[Opening Dataset records section]

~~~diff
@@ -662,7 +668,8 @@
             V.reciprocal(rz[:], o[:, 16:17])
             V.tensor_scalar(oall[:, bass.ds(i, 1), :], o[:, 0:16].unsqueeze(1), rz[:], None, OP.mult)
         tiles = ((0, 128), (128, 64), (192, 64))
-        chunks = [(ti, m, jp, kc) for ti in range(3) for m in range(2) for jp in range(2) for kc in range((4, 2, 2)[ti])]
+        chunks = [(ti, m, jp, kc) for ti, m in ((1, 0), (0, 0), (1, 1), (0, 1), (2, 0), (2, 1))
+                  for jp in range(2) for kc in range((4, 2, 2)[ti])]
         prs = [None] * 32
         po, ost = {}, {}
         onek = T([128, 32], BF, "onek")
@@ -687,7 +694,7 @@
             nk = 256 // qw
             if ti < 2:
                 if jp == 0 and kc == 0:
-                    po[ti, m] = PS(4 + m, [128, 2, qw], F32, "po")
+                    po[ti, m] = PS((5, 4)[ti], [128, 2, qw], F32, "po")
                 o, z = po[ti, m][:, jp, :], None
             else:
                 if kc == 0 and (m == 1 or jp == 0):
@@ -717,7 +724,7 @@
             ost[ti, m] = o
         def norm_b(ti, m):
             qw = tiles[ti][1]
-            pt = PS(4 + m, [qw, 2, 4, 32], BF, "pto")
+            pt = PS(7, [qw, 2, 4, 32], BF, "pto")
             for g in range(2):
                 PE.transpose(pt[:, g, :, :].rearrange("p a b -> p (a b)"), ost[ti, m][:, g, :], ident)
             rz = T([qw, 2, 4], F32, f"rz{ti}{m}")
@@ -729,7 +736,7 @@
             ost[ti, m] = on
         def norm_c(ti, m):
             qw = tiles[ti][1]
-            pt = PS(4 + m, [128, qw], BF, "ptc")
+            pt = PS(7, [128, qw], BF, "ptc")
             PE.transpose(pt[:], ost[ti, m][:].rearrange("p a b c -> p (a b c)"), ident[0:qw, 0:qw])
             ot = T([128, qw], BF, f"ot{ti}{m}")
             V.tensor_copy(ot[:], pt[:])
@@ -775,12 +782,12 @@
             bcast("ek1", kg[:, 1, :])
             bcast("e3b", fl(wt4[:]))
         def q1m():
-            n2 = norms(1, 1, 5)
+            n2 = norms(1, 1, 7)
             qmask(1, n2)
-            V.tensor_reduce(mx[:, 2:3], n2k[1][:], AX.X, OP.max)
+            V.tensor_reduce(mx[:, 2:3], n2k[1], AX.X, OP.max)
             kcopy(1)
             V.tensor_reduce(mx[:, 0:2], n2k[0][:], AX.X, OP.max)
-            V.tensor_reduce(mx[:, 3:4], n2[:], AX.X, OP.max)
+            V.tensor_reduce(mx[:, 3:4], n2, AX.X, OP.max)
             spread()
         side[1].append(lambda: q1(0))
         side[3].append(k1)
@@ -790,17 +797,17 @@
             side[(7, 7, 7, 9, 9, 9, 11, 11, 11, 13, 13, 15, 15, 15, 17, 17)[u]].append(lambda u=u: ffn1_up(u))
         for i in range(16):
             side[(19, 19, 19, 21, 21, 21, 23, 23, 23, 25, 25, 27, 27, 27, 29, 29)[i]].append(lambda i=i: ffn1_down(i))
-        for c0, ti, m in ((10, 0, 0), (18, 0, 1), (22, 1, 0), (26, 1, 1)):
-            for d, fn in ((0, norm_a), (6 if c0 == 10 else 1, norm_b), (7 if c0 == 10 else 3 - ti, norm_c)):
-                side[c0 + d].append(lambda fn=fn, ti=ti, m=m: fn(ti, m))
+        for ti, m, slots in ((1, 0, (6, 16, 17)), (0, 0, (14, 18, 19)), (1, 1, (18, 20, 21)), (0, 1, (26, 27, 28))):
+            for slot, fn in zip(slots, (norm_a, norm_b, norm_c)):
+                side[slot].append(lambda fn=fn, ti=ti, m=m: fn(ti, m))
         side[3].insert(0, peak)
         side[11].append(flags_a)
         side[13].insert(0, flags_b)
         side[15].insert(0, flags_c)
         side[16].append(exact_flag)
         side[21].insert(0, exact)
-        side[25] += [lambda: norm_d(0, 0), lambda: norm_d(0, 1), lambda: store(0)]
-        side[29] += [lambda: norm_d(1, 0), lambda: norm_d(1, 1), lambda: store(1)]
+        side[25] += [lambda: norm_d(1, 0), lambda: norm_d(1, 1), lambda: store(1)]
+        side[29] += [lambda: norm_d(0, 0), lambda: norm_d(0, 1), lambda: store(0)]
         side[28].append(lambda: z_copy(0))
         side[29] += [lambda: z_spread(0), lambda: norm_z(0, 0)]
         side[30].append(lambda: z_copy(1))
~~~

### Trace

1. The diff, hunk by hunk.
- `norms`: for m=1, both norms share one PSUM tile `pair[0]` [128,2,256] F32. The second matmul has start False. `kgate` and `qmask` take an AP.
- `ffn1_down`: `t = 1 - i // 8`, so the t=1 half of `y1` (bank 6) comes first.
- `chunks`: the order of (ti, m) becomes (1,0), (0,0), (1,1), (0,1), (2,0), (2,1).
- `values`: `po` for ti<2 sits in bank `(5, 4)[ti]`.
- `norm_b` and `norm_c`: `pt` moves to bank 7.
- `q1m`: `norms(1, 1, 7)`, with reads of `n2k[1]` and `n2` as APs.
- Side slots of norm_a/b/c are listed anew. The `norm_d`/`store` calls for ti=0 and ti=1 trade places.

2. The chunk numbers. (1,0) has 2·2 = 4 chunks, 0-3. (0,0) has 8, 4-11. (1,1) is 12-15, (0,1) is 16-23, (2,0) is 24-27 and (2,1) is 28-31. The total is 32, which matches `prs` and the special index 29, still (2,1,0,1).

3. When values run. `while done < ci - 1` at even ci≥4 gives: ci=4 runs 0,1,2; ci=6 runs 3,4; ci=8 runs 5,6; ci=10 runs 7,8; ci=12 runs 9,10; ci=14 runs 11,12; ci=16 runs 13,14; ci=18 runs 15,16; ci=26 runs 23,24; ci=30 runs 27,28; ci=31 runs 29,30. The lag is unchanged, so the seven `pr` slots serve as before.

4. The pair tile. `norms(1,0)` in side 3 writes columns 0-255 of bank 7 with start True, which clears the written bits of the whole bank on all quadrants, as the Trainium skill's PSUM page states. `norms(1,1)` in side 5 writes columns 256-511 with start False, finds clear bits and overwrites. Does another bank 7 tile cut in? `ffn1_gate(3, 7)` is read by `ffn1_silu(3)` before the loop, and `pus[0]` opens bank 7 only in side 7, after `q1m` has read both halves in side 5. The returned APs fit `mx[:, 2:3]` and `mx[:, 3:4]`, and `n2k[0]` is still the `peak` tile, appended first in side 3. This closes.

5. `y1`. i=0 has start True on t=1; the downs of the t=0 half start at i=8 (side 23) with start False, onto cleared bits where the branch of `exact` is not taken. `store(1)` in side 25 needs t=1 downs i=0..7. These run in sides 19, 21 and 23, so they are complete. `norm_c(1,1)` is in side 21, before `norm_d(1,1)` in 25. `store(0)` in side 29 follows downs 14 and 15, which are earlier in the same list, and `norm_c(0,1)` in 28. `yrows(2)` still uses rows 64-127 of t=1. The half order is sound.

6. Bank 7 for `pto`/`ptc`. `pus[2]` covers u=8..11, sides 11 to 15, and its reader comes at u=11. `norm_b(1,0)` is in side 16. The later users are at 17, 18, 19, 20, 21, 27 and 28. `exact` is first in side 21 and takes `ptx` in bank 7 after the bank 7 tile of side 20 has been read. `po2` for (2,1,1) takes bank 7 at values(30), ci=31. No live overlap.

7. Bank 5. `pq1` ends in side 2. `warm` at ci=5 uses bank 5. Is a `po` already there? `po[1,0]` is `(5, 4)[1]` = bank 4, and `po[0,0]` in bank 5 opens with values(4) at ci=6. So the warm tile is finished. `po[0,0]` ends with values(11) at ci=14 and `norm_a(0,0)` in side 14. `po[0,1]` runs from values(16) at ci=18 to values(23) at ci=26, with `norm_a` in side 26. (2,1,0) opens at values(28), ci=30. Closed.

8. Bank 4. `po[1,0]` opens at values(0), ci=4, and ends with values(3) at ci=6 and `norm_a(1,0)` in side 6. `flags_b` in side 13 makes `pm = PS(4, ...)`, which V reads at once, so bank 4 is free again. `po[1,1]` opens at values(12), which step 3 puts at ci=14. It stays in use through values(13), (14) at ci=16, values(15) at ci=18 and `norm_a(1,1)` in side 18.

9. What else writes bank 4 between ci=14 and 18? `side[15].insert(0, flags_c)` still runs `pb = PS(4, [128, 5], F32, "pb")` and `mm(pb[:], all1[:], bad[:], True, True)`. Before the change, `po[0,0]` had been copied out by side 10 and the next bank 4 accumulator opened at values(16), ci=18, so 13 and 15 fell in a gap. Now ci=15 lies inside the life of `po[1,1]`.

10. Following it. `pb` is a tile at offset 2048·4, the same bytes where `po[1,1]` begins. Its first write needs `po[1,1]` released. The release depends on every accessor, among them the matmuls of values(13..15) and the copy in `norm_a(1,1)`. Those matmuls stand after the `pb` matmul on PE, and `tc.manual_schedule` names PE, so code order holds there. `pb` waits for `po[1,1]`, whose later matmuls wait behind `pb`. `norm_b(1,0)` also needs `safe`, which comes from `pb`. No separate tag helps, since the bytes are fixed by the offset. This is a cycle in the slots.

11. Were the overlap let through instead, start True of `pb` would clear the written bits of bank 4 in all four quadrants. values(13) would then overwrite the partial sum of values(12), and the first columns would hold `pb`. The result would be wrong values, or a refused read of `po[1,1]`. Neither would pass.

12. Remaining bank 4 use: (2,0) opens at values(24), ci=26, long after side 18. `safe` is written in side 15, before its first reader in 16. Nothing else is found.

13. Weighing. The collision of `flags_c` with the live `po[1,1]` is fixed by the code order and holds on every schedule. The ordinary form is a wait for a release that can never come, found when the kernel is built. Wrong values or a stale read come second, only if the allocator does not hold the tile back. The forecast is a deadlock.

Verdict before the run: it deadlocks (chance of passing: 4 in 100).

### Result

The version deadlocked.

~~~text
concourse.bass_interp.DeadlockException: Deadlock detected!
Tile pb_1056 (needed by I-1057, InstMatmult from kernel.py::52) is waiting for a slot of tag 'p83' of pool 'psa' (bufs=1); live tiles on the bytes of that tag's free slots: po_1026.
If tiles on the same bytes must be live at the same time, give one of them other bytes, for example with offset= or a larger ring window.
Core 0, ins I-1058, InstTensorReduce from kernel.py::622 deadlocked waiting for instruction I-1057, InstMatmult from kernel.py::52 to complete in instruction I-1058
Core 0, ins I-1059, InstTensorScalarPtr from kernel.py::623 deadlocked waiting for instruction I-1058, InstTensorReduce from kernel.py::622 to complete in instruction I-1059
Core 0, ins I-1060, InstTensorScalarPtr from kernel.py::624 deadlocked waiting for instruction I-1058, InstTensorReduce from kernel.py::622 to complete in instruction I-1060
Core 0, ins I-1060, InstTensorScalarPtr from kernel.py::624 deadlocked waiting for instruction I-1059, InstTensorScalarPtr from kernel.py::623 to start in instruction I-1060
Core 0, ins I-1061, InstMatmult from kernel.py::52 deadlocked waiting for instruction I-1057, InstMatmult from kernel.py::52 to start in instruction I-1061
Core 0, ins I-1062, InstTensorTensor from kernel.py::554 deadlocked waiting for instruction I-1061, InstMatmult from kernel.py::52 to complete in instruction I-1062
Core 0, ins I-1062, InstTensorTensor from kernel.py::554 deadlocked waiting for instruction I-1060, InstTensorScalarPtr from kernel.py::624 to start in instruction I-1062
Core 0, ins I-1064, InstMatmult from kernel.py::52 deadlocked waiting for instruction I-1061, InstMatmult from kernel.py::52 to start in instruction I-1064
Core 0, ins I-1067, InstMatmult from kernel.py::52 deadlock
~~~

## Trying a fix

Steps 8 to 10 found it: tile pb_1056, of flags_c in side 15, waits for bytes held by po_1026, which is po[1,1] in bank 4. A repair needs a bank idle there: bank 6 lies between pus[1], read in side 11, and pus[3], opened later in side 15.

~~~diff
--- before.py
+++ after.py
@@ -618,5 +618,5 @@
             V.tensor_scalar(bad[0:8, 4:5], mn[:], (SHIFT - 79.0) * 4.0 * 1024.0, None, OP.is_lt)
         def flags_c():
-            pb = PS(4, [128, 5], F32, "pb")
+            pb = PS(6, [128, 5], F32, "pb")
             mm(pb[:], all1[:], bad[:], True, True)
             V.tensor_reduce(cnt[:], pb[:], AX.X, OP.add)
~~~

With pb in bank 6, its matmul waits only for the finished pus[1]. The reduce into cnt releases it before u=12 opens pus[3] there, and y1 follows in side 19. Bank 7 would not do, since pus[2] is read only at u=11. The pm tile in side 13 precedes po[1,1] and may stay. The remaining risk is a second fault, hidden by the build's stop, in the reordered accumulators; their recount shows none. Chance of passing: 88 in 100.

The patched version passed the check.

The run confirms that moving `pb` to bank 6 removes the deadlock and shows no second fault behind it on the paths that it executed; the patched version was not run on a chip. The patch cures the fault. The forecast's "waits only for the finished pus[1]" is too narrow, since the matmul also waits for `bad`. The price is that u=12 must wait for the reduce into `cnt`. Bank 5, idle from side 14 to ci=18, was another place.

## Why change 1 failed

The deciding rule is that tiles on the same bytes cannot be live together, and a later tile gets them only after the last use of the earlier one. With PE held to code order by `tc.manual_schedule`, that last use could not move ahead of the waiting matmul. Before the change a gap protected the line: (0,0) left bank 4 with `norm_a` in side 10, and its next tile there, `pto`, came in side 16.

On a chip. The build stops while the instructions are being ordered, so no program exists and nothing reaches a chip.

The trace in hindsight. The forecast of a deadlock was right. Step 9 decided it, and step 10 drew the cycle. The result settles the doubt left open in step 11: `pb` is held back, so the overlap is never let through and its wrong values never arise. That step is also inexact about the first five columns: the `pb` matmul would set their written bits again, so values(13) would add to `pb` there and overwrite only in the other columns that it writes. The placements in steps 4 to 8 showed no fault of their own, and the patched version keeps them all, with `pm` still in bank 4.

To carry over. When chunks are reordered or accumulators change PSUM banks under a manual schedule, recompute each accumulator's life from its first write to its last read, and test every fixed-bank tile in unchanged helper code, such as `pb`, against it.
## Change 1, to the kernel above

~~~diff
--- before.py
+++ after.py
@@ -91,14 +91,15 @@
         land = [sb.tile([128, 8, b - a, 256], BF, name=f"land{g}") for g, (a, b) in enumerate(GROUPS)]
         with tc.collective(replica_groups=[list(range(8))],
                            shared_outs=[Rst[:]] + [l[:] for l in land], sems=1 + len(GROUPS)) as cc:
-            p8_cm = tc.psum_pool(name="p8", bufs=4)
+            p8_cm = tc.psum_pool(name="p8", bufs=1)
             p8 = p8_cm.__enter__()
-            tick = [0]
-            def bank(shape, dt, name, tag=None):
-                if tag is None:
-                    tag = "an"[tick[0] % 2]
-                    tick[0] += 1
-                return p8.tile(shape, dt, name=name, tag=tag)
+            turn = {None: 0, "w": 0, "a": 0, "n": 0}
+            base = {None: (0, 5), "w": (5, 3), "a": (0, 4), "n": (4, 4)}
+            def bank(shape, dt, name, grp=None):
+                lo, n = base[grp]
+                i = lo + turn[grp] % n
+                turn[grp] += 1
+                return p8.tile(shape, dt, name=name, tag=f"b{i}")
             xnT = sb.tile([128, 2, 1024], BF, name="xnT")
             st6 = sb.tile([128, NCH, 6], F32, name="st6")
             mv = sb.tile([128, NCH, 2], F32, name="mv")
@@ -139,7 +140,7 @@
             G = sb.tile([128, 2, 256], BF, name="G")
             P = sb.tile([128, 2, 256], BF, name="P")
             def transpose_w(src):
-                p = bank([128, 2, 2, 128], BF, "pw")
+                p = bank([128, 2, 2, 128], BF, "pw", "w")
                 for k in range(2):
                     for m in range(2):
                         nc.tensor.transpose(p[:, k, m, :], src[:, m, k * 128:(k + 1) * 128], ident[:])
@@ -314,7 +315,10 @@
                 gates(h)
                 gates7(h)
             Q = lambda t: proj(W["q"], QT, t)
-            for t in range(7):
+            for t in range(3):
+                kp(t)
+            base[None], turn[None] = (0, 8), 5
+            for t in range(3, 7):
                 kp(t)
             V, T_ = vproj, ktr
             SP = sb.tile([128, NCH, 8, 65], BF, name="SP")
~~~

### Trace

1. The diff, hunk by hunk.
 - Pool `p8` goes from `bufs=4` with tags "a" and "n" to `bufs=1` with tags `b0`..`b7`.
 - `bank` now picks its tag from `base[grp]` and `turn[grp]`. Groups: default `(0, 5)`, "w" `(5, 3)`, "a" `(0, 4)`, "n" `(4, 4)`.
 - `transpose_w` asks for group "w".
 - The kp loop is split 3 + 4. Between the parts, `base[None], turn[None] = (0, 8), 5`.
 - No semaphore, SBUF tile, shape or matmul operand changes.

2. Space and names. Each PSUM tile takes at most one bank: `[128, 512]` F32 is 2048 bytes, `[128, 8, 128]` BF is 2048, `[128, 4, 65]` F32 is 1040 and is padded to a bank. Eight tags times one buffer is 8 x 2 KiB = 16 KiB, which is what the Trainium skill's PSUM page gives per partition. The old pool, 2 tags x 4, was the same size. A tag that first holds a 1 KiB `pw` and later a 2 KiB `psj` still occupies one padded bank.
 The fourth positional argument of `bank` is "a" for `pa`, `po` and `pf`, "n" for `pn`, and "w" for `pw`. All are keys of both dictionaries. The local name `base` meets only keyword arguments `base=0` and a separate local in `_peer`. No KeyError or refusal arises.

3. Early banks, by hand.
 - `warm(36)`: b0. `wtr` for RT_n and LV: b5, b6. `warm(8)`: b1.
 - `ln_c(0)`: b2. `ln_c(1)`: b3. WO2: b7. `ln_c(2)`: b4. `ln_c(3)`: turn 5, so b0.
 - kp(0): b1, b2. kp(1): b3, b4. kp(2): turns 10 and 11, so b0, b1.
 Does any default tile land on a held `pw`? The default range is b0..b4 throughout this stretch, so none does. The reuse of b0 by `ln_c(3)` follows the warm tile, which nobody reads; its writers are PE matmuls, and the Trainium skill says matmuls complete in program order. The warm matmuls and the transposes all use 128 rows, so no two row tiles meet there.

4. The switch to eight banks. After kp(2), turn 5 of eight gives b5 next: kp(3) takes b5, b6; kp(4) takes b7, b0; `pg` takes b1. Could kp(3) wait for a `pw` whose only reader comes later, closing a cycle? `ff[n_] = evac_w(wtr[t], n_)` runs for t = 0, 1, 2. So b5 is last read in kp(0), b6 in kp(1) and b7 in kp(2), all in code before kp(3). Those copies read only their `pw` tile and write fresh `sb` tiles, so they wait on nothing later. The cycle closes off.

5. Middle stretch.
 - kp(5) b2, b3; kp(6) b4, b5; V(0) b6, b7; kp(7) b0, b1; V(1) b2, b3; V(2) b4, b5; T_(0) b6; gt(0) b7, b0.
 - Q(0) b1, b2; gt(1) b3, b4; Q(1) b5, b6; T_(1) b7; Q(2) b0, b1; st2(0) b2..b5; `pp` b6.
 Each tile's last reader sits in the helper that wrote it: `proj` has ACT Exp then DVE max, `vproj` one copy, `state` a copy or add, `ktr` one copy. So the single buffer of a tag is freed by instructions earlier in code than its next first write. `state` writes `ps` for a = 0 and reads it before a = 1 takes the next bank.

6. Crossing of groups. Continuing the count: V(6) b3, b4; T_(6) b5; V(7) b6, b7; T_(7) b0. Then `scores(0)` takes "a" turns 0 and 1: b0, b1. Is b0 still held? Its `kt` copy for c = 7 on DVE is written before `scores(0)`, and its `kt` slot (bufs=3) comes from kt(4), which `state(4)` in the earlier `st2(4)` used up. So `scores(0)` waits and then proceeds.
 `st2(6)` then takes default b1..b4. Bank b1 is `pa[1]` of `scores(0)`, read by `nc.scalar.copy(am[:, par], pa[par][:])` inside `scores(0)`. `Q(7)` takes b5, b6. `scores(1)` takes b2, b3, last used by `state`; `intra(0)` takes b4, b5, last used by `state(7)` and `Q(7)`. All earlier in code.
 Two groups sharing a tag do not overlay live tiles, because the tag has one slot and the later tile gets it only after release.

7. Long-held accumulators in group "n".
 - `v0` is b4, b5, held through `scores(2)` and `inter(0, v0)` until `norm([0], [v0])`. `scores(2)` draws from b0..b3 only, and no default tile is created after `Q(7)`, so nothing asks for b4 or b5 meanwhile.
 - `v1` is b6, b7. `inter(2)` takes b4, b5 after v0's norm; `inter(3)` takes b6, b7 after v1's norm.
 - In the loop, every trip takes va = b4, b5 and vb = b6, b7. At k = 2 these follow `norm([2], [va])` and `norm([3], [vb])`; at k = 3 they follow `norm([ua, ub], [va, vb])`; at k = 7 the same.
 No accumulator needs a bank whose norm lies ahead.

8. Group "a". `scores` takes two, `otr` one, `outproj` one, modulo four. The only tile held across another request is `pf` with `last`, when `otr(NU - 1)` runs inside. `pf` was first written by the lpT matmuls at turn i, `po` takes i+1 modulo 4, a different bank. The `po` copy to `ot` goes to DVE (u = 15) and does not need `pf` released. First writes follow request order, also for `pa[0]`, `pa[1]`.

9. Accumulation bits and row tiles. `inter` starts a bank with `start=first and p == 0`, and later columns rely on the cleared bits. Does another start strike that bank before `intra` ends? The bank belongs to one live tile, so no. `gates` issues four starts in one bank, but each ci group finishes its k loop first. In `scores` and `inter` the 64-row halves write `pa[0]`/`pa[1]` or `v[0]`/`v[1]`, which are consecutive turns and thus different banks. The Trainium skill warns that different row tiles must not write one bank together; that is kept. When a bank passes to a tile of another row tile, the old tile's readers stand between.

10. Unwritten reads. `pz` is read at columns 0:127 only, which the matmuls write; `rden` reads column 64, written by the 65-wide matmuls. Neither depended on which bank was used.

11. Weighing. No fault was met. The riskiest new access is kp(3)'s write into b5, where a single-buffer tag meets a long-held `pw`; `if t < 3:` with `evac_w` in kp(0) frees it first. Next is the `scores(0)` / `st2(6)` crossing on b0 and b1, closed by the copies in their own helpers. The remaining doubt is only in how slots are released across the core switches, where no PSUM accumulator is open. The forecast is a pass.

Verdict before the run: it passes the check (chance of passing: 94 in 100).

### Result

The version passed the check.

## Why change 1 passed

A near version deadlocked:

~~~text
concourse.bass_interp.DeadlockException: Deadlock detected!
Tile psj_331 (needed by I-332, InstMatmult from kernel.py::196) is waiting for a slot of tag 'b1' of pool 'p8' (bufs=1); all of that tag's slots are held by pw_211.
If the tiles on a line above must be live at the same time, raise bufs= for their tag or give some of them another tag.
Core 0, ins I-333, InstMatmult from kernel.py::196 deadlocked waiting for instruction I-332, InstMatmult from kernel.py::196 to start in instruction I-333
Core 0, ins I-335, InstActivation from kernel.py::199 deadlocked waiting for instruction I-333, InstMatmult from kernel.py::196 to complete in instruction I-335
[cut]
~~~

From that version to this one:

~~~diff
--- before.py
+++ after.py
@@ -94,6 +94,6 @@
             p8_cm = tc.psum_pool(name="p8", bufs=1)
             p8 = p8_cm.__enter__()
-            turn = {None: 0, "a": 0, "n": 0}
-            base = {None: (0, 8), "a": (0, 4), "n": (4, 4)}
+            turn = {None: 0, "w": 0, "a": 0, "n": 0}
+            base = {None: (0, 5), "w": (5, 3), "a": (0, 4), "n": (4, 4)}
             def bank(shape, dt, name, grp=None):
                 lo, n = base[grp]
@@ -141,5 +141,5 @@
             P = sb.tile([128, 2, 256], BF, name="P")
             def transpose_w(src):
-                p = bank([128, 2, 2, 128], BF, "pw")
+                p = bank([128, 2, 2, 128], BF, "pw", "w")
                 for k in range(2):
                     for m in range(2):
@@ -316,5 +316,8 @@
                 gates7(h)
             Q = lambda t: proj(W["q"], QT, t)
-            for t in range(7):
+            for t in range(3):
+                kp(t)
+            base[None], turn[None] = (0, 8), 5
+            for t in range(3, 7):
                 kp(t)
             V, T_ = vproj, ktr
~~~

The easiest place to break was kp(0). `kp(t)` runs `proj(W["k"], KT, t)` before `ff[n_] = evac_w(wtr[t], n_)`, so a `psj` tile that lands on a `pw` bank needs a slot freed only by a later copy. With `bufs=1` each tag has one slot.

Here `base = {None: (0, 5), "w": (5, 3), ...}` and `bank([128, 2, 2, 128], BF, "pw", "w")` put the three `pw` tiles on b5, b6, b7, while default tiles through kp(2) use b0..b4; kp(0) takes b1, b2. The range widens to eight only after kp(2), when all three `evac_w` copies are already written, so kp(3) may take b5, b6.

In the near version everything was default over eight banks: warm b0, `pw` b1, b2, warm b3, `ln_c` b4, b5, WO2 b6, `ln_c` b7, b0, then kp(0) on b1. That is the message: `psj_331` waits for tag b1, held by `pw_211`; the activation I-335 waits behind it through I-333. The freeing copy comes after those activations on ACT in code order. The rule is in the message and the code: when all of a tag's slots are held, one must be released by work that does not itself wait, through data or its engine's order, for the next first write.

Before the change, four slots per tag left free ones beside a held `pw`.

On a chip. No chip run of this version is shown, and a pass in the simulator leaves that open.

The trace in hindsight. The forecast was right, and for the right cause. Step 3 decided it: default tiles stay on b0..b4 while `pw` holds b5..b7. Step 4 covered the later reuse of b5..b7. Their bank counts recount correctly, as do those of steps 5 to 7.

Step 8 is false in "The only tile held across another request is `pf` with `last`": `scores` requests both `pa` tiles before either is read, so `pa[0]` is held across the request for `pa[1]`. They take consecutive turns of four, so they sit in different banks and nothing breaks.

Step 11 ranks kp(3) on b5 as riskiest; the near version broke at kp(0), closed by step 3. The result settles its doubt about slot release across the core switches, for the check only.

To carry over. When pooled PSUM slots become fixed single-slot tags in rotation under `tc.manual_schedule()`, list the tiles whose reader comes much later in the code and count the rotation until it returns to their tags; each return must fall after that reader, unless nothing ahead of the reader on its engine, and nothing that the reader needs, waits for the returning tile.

[Closing Dataset records section]

For the lines above, output exactly those from the line containing "The version deadlocked." through the line containing "start in instruction I-1062", and skip the others.

▶ [Answer area]:
The version deadlocked.

~~~text
concourse.bass_interp.DeadlockException: Deadlock detected!
Tile pb_1056 (needed by I-1057, InstMatmult from kernel.py::52) is waiting for a slot of tag 'p83' of pool 'psa' (bufs=1); live tiles on the bytes of that tag's free slots: po_1026.
If tiles on the same bytes must be live at the same time, give one of them other bytes, for example with offset= or a larger ring window.
Core 0, ins I-1058, InstTensorReduce from kernel.py::622 deadlocked waiting for instruction I-1057, InstMatmult from kernel.py::52 to complete in instruction I-1058
Core 0, ins I-1059, InstTensorScalarPtr from kernel.py::623 deadlocked waiting for instruction I-1058, InstTensorReduce from kernel.py::622 to complete in instruction I-1059
Core 0, ins I-1060, InstTensorScalarPtr from kernel.py::624 deadlocked waiting for instruction I-1058, InstTensorReduce from kernel.py::622 to complete in instruction I-1060
Core 0, ins I-1060, InstTensorScalarPtr from kernel.py::624 deadlocked waiting for instruction I-1059, InstTensorScalarPtr from kernel.py::623 to start in instruction I-1060
Core 0, ins I-1061, InstMatmult from kernel.py::52 deadlocked waiting for instruction I-1057, InstMatmult from kernel.py::52 to start in instruction I-1061
Core 0, ins I-1062, InstTensorTensor from kernel.py::554 deadlocked waiting for instruction I-1061, InstMatmult from kernel.py::52 to complete in instruction I-1062
Core 0, ins I-1062, InstTensorTensor from kernel.py::554 deadlocked waiting for instruction I-1060, InstTensorScalarPtr from kernel.py::624 to start in instruction I-1062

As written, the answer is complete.